Neither Post nor two other neighbors interviewed by BuzzFeed News remember seeing Dear at church or leaving the house regularly enough to indicate that he had a job. They recall thinking it odd that the woman he lived with almost never left the house.

When asked if Dear owned a gun, all the neighbors said they weren't certain but believed most people in the community had a weapon.

“Shit, everyone out here has a gun. Every single neighbor. I never saw him shooting it or anything like that,” said Post.

“The people who live out here, in the boonies, they are the sort of people who are trying to get away from other people, to live their lives in quiet,” said Post. “Everyone is weirdo. Nobody knows why he went out to kill all those people.”

The picture painted by Dear’s neighbors in Hartsel of a quiet man seeking solitude stands in direct contrast to the volatile and often aggressive man that Dear’s former neighbors in Anderson Acres, North Carolina remember.

“He was just always saying, ‘I know the U.S. is trying to kill everybody’ and do this and do that,” one resident in North Carolina told the Washington Post. “He [said he] was an undercover [agent]. Just craziness. Just pure, right-out craziness all the time.”

Neighbors there say that he had not been back to his home in at least a year, though photos from the site show piles of junk both inside the home and strewn across the front yard.
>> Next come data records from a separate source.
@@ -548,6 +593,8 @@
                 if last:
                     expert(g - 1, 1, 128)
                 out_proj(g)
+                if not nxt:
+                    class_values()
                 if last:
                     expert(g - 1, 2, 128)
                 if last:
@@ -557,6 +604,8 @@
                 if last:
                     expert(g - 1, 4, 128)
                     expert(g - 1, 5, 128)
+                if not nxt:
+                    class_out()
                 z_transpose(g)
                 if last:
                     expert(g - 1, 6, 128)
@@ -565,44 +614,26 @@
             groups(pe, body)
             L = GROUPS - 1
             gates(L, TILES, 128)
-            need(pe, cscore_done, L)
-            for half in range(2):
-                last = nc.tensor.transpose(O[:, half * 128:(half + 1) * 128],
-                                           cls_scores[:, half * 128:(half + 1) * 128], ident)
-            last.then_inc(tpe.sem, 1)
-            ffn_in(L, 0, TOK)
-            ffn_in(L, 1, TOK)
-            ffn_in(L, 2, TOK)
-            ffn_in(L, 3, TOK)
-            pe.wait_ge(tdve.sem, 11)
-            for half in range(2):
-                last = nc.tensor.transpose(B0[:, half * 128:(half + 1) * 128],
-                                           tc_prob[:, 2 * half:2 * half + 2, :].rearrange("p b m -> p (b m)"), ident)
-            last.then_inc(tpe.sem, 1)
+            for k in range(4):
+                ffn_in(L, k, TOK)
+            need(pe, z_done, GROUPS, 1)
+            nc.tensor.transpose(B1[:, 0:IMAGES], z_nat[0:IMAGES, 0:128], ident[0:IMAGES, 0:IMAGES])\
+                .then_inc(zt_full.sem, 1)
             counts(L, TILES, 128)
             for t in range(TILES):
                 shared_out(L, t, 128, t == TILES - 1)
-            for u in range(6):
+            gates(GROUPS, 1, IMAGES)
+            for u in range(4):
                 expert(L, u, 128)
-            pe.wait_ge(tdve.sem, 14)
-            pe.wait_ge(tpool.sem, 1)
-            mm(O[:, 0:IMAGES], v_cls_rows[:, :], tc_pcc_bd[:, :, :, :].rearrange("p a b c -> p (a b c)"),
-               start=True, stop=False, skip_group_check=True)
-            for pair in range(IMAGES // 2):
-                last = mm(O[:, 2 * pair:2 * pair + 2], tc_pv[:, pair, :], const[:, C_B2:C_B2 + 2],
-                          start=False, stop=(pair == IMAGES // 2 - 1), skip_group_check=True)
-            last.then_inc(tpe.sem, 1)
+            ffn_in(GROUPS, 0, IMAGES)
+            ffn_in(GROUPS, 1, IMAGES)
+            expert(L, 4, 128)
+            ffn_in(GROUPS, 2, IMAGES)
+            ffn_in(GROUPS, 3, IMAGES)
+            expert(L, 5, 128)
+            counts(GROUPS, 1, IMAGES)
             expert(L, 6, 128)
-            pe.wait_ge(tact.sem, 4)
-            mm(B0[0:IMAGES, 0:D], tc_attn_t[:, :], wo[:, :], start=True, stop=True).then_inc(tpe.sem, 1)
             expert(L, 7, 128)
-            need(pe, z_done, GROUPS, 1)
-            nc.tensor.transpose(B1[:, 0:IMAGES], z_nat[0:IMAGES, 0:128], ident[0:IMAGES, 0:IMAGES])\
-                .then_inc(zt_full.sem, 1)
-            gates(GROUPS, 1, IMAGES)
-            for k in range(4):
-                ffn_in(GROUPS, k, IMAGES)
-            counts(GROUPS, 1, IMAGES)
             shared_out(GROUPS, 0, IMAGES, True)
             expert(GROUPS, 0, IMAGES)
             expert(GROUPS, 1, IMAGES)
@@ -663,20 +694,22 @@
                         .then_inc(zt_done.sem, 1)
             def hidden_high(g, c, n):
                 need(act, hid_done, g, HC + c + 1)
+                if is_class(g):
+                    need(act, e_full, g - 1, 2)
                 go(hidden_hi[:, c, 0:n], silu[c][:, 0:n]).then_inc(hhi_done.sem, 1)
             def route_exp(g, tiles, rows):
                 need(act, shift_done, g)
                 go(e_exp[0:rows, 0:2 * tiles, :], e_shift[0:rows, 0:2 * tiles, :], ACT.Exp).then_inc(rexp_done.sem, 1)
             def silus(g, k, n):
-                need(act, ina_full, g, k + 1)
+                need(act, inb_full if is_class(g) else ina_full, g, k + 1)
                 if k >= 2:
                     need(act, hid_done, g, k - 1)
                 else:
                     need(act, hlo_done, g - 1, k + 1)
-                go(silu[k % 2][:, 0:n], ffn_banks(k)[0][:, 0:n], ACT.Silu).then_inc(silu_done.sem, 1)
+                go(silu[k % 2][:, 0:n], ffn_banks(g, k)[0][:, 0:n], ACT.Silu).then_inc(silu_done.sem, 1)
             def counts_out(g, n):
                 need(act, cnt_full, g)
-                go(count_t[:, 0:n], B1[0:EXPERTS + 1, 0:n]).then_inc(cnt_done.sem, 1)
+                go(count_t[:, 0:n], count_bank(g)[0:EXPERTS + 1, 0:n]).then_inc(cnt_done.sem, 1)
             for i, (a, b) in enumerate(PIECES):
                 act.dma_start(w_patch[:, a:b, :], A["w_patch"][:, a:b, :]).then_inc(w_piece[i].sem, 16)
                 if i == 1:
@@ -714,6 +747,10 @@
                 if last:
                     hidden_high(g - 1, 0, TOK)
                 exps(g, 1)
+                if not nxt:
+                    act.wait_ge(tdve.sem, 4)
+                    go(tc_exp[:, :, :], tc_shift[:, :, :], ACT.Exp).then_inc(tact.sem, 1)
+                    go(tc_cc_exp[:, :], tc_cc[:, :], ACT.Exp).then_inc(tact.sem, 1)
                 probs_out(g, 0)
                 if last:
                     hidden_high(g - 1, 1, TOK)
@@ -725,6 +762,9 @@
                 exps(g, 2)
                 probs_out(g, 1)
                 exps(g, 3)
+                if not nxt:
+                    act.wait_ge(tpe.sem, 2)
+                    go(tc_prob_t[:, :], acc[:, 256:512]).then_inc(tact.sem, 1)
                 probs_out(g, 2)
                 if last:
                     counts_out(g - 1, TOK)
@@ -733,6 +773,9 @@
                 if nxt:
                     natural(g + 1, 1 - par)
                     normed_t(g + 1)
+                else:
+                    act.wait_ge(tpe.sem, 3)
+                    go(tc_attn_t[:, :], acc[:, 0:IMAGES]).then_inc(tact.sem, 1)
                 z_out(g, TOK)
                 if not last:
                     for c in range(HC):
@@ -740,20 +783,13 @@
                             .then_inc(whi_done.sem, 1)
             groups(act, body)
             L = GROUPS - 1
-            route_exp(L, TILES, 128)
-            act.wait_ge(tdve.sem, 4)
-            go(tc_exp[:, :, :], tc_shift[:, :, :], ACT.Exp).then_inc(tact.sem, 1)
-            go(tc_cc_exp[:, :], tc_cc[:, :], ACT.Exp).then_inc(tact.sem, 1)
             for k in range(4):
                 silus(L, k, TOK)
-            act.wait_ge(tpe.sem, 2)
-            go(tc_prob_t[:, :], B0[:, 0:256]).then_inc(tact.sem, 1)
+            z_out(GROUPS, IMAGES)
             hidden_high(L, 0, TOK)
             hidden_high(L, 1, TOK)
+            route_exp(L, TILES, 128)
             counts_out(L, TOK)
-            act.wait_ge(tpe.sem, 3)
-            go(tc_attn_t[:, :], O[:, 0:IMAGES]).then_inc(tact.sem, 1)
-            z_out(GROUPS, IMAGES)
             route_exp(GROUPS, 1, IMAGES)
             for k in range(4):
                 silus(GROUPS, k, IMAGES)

A small, weathered cross hangs outside the home.

Police records reviewed by BuzzFeed News show that over several decades of living in North and South Carolina Dear was involved in a series of altercations with neighbors.

In 2002, in Walterboro, South Carolina, Dear was arrested on charges of being a “Peeping Tom” after a neighbor told police that he was hiding in her bushes and attempting to look into her home. Another neighbor had a restraining order issued against him after telling police that Dear was “making unwanted advancements.”
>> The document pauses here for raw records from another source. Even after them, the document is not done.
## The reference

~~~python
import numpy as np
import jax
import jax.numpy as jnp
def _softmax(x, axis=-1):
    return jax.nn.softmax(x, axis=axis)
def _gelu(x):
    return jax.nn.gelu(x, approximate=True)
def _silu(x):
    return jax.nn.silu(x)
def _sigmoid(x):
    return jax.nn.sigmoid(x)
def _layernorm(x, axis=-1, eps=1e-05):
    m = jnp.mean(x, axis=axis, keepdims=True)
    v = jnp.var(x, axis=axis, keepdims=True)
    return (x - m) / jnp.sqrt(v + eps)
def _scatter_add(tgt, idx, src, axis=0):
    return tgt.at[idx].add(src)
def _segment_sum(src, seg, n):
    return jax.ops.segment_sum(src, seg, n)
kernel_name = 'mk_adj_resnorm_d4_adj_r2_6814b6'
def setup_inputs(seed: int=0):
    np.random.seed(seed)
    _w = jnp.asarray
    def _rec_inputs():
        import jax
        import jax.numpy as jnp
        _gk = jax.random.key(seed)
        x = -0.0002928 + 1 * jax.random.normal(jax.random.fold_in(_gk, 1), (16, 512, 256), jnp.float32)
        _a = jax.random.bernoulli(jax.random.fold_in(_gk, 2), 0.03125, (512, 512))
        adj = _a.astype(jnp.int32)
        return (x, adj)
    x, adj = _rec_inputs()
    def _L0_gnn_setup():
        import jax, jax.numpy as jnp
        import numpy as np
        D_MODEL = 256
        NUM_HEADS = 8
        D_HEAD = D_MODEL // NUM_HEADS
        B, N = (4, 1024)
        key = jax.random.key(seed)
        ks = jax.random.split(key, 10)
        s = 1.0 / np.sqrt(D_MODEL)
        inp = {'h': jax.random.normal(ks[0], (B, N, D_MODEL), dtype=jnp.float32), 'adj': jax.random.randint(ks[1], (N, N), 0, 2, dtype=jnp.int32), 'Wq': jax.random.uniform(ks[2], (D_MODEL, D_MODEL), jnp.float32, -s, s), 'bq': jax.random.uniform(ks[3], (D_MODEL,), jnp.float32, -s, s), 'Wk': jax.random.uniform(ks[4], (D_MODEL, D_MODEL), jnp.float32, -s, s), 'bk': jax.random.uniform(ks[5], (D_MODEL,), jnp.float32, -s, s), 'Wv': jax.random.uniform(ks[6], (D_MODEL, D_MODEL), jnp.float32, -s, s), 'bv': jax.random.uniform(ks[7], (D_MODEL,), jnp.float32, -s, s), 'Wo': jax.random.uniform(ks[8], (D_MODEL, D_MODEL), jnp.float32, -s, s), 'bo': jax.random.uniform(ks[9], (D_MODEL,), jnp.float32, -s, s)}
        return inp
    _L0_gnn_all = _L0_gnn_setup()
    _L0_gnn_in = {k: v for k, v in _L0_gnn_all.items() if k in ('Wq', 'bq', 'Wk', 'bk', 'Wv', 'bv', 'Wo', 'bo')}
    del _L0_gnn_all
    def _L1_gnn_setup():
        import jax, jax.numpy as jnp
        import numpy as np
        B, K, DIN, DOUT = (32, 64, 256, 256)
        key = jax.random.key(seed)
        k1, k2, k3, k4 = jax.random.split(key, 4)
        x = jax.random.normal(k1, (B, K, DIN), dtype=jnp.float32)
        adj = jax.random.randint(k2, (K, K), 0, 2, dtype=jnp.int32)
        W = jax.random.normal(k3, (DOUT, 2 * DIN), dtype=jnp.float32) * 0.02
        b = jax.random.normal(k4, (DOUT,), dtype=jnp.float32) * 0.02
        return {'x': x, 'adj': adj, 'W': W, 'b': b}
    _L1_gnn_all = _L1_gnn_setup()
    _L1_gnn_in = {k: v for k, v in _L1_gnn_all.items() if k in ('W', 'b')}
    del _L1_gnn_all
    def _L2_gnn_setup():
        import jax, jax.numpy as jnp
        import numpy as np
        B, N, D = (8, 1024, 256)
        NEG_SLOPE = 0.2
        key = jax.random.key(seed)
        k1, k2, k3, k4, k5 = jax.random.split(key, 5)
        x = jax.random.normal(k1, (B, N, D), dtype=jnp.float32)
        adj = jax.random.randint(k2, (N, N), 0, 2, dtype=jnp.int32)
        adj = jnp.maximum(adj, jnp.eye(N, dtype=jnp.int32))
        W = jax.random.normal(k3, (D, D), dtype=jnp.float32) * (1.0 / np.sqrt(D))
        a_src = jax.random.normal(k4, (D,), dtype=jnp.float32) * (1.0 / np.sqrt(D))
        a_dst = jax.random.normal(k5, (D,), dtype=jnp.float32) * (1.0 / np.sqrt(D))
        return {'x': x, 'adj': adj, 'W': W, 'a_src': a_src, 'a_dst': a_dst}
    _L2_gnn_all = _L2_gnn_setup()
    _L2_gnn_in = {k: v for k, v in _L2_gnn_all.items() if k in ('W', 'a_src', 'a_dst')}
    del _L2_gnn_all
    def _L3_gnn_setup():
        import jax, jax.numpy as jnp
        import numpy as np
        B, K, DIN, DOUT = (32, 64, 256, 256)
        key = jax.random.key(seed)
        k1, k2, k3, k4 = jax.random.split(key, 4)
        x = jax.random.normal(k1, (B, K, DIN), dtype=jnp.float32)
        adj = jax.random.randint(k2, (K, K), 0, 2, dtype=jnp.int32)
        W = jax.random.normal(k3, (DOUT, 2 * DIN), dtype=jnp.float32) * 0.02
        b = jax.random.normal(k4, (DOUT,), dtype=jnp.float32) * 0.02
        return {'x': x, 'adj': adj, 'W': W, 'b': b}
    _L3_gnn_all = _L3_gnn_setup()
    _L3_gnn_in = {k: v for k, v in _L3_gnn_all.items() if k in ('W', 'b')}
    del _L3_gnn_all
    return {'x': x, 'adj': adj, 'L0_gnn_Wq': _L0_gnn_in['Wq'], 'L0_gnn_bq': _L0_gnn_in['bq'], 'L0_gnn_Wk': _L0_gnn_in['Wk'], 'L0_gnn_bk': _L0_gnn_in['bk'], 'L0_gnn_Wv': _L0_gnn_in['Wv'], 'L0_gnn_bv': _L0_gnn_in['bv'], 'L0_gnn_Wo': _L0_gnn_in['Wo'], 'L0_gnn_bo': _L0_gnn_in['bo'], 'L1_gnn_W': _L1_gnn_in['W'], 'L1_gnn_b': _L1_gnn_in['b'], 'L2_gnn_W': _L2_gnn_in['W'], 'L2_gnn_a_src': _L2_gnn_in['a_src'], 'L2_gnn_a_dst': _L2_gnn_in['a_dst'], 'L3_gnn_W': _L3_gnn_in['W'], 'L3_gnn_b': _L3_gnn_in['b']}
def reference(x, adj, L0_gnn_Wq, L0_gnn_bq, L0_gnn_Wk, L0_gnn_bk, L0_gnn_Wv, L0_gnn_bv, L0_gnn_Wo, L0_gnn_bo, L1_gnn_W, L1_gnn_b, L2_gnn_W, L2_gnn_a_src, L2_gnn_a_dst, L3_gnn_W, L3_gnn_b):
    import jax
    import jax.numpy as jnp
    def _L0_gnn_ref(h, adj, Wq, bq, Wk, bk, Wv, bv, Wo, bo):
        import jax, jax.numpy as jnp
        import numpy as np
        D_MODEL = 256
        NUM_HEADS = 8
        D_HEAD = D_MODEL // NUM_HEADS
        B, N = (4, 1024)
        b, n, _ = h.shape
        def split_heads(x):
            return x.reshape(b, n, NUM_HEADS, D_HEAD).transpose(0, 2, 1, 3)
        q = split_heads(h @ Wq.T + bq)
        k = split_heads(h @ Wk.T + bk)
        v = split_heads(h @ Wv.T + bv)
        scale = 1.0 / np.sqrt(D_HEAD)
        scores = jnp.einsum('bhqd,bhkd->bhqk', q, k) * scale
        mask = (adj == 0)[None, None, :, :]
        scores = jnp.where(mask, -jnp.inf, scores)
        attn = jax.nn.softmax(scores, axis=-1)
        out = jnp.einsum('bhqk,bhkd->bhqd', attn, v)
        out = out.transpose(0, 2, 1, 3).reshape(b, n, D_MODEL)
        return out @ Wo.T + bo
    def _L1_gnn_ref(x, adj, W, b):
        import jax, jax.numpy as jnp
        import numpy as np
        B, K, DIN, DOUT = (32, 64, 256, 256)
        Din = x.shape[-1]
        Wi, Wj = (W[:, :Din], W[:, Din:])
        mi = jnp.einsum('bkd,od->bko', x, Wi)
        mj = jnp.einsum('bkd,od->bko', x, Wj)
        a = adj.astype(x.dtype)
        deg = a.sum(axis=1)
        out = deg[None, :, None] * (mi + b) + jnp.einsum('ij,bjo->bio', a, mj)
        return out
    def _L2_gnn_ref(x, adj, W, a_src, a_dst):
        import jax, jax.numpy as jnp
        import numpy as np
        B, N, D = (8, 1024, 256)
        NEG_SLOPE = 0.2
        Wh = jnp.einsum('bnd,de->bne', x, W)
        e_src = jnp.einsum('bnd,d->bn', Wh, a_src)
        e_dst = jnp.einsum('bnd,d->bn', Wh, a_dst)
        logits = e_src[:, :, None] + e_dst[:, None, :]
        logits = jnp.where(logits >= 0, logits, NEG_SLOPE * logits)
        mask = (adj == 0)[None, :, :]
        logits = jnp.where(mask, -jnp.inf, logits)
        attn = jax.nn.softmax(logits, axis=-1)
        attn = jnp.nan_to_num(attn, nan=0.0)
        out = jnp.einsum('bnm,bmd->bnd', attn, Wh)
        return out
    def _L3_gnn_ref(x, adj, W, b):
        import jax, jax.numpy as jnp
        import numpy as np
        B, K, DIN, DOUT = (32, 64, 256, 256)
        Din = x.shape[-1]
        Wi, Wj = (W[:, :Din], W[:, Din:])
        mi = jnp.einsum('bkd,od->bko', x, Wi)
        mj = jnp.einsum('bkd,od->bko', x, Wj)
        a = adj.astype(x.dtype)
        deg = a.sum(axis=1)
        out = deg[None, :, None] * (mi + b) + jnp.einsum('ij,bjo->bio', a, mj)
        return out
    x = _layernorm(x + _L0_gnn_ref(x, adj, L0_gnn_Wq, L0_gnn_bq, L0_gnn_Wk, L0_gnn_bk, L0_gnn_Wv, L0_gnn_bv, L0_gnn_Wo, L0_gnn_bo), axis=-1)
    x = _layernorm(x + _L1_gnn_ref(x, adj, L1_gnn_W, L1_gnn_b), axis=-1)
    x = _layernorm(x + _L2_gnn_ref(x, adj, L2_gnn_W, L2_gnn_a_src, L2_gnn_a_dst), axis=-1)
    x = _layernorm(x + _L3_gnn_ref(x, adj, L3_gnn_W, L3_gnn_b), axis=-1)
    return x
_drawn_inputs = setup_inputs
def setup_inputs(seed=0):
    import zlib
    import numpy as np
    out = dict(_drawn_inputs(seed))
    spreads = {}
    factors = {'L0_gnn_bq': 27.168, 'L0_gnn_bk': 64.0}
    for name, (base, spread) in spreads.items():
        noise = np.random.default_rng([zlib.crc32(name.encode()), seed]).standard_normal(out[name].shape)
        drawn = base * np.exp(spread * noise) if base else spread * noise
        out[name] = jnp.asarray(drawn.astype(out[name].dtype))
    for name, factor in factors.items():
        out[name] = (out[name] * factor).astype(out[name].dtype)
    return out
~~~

Neighbors in North Carolina told the Washington Post that his behavior appeared to get more aggressive in the year before he left, though those who interacted with him in Colorado said he was not known as a troublemaker or as an aggressive person in their community.
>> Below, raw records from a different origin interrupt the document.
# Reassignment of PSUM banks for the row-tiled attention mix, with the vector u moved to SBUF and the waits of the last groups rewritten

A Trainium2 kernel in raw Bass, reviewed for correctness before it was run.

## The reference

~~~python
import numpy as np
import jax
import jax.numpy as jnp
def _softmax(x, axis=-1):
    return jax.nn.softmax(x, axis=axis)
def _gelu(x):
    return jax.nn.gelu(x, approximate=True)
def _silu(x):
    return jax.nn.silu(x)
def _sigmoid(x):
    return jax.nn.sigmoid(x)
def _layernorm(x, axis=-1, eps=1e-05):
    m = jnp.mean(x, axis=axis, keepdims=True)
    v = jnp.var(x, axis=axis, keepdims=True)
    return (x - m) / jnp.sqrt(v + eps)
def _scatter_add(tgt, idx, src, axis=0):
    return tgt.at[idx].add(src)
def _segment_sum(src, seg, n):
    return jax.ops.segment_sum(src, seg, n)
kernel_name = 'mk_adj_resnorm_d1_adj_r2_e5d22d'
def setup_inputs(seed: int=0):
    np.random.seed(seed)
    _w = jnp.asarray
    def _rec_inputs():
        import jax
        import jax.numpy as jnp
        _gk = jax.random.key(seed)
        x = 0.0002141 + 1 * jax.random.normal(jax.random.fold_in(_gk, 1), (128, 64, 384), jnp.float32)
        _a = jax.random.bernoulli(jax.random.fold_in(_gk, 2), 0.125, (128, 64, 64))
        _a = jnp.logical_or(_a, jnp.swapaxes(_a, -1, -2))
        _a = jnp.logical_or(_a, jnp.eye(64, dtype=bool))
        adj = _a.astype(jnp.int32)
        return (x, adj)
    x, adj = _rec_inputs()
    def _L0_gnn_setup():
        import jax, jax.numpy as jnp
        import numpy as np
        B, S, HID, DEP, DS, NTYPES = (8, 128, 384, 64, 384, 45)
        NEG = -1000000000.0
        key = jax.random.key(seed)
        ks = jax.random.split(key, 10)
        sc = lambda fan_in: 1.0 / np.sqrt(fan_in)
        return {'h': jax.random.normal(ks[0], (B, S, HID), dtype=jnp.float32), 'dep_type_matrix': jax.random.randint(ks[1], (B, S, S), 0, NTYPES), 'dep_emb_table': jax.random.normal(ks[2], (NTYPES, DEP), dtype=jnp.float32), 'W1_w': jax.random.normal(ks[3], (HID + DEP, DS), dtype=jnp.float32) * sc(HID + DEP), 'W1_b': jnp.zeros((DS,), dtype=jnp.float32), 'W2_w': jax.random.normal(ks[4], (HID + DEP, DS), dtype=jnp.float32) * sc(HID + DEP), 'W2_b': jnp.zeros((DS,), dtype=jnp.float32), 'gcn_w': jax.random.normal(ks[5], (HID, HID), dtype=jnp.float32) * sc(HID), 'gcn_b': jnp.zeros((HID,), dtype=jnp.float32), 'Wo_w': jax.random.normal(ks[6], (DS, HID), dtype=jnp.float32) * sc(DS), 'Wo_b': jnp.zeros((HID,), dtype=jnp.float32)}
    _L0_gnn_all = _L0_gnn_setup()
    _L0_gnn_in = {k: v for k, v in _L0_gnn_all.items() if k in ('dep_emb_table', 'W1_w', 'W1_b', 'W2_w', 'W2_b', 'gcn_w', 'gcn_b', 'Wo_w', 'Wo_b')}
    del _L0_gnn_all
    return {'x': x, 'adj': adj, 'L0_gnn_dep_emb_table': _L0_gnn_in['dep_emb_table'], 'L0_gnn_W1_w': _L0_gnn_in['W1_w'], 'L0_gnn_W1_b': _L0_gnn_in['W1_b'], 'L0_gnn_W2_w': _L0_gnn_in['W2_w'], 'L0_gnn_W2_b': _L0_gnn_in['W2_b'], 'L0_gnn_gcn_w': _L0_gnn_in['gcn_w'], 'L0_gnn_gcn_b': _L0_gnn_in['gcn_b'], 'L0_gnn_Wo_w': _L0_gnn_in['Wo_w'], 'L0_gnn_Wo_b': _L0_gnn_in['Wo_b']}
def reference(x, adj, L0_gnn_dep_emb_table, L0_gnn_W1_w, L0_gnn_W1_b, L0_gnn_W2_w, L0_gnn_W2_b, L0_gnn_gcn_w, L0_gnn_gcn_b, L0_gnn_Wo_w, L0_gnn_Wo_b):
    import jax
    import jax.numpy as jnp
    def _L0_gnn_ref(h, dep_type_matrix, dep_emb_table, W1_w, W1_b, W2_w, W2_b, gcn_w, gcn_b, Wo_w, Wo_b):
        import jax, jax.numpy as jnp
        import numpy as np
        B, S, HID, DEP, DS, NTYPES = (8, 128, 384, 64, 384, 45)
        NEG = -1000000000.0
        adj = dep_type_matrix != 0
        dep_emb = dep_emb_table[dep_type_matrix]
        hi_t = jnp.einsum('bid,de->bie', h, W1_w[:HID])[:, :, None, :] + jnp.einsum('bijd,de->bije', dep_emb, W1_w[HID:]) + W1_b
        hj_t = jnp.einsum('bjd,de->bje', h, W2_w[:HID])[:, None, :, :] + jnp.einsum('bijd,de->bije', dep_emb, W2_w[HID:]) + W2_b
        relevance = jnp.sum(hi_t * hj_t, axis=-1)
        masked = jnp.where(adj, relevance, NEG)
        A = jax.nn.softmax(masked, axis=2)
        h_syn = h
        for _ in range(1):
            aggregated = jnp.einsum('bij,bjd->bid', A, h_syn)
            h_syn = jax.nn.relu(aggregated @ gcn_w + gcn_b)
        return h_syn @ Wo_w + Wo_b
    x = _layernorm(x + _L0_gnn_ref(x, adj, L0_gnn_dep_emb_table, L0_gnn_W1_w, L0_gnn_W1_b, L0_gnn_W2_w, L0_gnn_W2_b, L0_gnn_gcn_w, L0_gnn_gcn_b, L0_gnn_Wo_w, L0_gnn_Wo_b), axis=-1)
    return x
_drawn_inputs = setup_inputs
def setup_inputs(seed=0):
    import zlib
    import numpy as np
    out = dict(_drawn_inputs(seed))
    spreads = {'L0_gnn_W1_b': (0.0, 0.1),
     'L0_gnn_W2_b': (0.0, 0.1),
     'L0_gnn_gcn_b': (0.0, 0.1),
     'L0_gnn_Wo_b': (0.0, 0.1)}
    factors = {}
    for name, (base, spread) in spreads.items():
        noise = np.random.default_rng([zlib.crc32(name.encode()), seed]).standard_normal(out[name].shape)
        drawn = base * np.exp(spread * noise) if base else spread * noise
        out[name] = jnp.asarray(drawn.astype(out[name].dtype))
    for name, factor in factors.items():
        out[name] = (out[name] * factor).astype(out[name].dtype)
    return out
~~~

“There are weirder people out here, believe me,” said Gary Murr, 63, who lived about a mile up the road from Dear. “But they are the sort of weird that want to be left alone.”

Even among the small hamlets that dot this snowy patch of the Rocky Mountain, Hartsel is known as a lonely town.

“People come here to get away from other people, from government, from everything. They come here to be forgotten about,” said Murr, who ran into Dear along with Post on the Wednesday before the shooting. The men all own homes on a small stretch of flat land where five acre plots are sold for $3000-$6000 a lot with the promise that “you can’t hear your neighbors.”

“People come here for the quiet. They come here so that people don’t get into their business,” said Leslie Lewis, a 47-year-old mother of one who lives in the nearby town of Fairplay. “Even for those of us in the bigger town, like Fairplay, there is a joke about the folks in Hartsel being a little weird.”

At the Highline Café and Salon, where locals often gather for a beer and some burgers, a waiter said that Dear came in regularly for lunch.

“He always had tea, and he would order food, usually a sandwich. He was always polite. Never aggressive or anything like that. But he was also not really social, just ate by himself and left,” said the waiter, who asked not to be named as he said he wasn’t comfortable with the media attention that had descended upon the small town in recent days. “We aren’t used to so much activity. Everyone wants to know what we know. But we don’t know much. He was really just a dude that kept to himself. He could have been anyone.”